Hidup ini memang penuh liku-liku. Itulah kata-kata yang sering kita dengar dalam kehidupan sehari-hari. Kata-kata itu terlontar tatkala seseorang merasa bahwa betapa susahnya menjalani hidup dan betapa jauhnya perjalanan hidup ini hingga susah untuk membayangkan bagaimana akhir dari cerita hidup ini.
Perjalan hidup manusia ini memang berbeda-beda. Ada yang hidup hanya sebatas mencari makan untuk bertahan hidup, ada juga yang dalam perjalanan hidupnya ia lebih memprioritaskan apa yang dicita-citakannya. Seseorang yang memiliki cita-cita alakadarnya (terserahlah mau jadi apa) kebanyakan hanya melalui kehidupan di tempat dimana ia dilahirkan. Namun mereka yang memiliki cita-cita tinggi pada umumnya mendapatkan berbagai macam cobaan/ rintangan dan kebanyakan hidup mereka dilalui dengan merantau ke negeri orang demi meraih cita-citanya.
Hidup di negeri rantau memang tak semudah yang di bayangkan bagi yang sampai saat ini belum merantau ke negeri orang karena sangatlah jauh beda antara hidup dirantau orang dengan orang yang hidup bersama keluarga ditanah kelahirannya. Terpisah dengan keluarga terutama ayah dan ibu bukan hal yang menyenangkan dan setiap orang tidak akan pernah menginginkan hal itu terjadi. Namun tujuan merantau tiada lain dan tiada bukan adalah untuk membuat orangtua bahagia demi berbakti kepada keduanya. Apapun tujuannya, entah merantau untuk kerja ataupun menuntut ilmu. Semua itu tidak lepas dari keinginan untuk membahagiakan orangtua.
Ketika orangtua yang anaknya diberi tanggungjawab untuk hidup mandiri dirantau orang, orangtua terkadang merasa bersalah dan merasa tidak bertanggungjawab karena keadaan anaknya begitu jauh dalam pantauan penglihatannya. Ketika anaknya sudah dinegeri seberang, terkadang ia meresa tak punya siapa-siapa dan tak punya apa-apa selain teman sebagai keluarga kecil dan senyum sebagai apa yang ia punya. Hidup sendiri bukan hal yang baru bagi anak perantau dan tak punya apa-apa bukan hal yang dipersoalkan. Ketika orang tidak menyapa karena berfikir kita orang asing, itu sudah biasa. Kurang makan dan minum bukanlah hal yang asing bagi anak perantau karena itu sudah menjadi menu utamanya. Tidak sedikit juga tekanan-tekanan dari lingkungan sekitar yang kadang sering menghantui mereka namun demi cita-cita, apapun rintangan dan cobaan, tidak akan menjadi penghambat yang berarti bagi anak perantau yang sungguh-sungguh ingin sukses dimata keluarga, masyarakat dan negaranya.

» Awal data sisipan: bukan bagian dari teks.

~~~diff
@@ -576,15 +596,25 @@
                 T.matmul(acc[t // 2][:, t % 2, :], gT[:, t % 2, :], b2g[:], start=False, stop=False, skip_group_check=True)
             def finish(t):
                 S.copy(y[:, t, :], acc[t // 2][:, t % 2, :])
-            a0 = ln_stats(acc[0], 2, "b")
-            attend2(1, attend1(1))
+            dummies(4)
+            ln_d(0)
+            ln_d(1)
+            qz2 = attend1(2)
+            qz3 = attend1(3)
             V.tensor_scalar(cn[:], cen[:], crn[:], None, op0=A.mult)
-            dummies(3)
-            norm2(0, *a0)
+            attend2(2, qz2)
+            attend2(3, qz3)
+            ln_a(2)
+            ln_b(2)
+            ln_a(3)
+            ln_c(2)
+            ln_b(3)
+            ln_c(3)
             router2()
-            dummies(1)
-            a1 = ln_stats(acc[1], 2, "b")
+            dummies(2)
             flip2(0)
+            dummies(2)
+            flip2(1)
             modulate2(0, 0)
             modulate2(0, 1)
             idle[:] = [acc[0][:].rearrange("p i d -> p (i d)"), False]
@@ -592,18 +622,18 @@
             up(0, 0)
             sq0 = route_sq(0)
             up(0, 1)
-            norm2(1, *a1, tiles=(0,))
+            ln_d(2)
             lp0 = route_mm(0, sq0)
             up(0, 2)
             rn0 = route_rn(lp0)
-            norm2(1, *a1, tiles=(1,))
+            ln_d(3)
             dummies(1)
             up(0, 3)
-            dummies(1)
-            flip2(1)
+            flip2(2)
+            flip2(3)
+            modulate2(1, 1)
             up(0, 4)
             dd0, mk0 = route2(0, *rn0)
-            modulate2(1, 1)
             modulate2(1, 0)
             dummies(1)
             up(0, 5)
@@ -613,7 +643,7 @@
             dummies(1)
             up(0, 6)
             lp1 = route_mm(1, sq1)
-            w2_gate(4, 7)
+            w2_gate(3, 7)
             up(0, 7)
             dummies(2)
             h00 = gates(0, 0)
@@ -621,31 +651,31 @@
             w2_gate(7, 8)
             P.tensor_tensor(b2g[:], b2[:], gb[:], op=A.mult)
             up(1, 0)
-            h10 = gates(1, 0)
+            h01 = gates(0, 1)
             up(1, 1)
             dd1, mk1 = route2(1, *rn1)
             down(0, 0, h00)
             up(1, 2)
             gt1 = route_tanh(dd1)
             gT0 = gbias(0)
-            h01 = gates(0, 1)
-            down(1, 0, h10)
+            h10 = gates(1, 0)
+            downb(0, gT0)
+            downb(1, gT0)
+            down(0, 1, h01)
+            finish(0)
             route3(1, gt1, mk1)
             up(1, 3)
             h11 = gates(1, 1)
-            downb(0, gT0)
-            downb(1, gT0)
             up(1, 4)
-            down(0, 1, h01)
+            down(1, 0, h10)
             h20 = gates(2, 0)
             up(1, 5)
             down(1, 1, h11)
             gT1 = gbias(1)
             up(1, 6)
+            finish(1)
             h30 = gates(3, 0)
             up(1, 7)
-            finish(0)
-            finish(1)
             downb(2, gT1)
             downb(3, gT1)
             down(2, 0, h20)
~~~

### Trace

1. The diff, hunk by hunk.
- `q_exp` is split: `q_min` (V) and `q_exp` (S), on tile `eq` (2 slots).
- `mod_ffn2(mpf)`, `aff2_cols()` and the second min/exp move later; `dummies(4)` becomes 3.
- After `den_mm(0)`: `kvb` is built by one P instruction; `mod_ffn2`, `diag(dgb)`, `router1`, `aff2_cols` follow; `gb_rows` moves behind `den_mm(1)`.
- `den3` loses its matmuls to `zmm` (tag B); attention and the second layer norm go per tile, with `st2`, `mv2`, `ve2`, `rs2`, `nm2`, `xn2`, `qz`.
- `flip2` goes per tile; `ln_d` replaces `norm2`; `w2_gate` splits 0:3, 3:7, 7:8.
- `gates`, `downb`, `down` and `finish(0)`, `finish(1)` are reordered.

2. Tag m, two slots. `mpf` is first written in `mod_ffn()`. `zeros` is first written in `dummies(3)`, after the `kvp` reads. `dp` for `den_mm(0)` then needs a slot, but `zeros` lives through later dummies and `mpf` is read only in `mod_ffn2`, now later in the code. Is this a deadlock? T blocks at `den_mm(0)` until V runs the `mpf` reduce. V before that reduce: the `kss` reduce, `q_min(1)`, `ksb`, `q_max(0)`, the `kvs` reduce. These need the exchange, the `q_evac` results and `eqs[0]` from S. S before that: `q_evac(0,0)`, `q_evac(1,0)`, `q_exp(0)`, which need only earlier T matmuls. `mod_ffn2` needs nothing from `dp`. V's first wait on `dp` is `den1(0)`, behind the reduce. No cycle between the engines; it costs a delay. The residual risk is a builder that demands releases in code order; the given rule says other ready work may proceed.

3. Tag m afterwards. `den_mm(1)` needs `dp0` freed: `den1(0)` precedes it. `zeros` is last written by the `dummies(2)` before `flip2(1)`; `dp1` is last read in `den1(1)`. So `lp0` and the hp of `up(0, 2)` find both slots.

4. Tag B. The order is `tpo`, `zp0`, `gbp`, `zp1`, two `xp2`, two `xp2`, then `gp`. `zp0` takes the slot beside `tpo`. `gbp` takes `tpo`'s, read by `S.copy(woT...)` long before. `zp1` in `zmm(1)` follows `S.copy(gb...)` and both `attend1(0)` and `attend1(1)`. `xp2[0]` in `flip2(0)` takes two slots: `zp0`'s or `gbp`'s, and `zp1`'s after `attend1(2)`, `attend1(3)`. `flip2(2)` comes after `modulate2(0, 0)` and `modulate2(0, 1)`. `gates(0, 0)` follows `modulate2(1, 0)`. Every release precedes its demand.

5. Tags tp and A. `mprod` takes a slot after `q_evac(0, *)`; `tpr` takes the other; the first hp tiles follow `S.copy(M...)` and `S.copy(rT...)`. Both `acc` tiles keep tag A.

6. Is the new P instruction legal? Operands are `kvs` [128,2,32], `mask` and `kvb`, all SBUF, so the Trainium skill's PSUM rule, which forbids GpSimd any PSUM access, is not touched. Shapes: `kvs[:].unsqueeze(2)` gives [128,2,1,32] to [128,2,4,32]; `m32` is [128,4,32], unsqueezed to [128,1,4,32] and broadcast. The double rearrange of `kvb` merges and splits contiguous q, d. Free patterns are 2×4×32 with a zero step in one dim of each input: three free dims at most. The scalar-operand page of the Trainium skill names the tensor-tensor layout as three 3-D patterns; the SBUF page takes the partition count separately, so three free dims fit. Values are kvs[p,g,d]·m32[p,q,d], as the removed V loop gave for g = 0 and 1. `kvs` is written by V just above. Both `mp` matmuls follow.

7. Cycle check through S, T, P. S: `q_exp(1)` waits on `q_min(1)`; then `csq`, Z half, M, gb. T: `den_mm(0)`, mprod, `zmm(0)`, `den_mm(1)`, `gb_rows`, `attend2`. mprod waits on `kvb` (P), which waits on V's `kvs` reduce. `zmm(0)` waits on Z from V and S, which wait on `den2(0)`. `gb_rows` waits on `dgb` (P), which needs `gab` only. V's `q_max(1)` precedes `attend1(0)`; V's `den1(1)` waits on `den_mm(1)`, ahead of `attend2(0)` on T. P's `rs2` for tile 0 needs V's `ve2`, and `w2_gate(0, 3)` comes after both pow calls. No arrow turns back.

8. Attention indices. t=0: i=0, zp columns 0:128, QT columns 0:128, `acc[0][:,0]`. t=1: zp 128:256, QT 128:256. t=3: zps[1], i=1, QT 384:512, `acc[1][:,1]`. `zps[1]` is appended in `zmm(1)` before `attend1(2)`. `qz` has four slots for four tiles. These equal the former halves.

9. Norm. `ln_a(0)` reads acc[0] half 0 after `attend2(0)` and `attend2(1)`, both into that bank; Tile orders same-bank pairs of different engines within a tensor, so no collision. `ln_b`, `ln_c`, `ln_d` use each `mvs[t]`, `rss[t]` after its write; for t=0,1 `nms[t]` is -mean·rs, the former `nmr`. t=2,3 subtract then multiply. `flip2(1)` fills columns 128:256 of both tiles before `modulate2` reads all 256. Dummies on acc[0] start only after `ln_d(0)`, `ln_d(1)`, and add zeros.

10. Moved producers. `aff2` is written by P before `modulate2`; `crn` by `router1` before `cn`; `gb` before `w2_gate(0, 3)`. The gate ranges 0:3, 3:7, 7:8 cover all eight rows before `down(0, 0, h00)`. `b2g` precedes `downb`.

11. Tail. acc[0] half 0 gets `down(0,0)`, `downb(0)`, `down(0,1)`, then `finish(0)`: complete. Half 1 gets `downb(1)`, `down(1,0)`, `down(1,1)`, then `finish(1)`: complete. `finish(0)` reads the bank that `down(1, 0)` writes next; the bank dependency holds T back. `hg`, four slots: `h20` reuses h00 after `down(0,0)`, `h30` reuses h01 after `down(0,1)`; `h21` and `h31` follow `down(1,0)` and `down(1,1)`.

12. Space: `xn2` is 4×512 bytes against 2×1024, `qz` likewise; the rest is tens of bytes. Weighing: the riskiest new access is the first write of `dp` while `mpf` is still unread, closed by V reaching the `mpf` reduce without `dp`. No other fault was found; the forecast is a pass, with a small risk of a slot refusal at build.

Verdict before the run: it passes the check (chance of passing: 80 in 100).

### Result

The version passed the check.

Sukses bagi diri sendiri dan oranglain, itulah yang diinginkan orangtua yang tengah bekerja keras untuk membiaya anak-anaknya yang sedang menuntut ilmu.
Hebatnya anak perantau adalah selalu punya tekad yang kuat dan siap bekerja keras untuk menemukan jati diri yang sebenarnya walau jauh dari dukungan moral orangtua.
Walau terkadang hati menangis karena nasib, namun sebenarnya tangisan hanya membuat kita lemah. Namun juga tangisan bisa hadir sebagai ungkapan suara hati.
Itulah yang saya alami dan sebagai pengalaman berharga sejak awal merantau ke negeri orang sampai saat menulis cerita inipun saya masih merantau.
Asal saya dari Alor NTT (Nusa Tenggara Timur). Sejak lulus dibangku SD ditanah kelahiran, saya terpaksa merantau karena itulah keputusan orangtua dengan alasan saya harus merantau untuk belajar ilmu agama. Seminggu dalam perjalanan dari daerah timur ke tanah jawa. Sesampainya saya ditanah jawa (daerah bandung) saya disekolahkan di MTs Ibnu Abbas Cileunyi. Namun hal itu berjalan tidak sesuai dengan rencana, kurang lebih empat minggu saya diberangkatkan ke pesantren Al-imam sukabumi jawa barat karena tidak bisa melunasi administrasi/ pembayaran di sekolah MTs Ibnu Abbas. Di sukabumilah tempat saya melanjutkan sekolah MTs dan juga sebagai tempat pertama saya bekerja sampingan di pabrib pupuk untuk bertahan hidup. Betapapun perihnya perjalanan masa hidup di waktu MTs, namun tetap bertahan hingga lulus. Setelah lulus MTs, saya beranggapan besar bahwa tidak bisa lanjut ke bangku SMA karena tidak adanya biaya untuk melanjutkan sekolah. Namun tuhan menghendaki beda, saya mendapat bantuan dari sebagian besar keluarga ditanah kelahiran saya untuk melanjukan sekolah SMK yapinda di tasikmalaya jawa barat. Setelah lulus di SMK, cobaan kembali datang menghampiri saya. Hal ini dibuktikan setelah lulus di bangku SMK dan terpaksa bekerja sebagai kuli bangunan di bekasi selama satu tahun karena tidak cukupnya biaya dari keluarga untuk saya lanjut belajar di perguruan tinggi. Hanya bekerja dan berdo’a serta senantiasa mengharap keajaiban dari Tuhan, saya pun bisa lanjut belajar ke bangku perguruan tinggi universitas islam nusantara (uninus) bandung hingga sekarang.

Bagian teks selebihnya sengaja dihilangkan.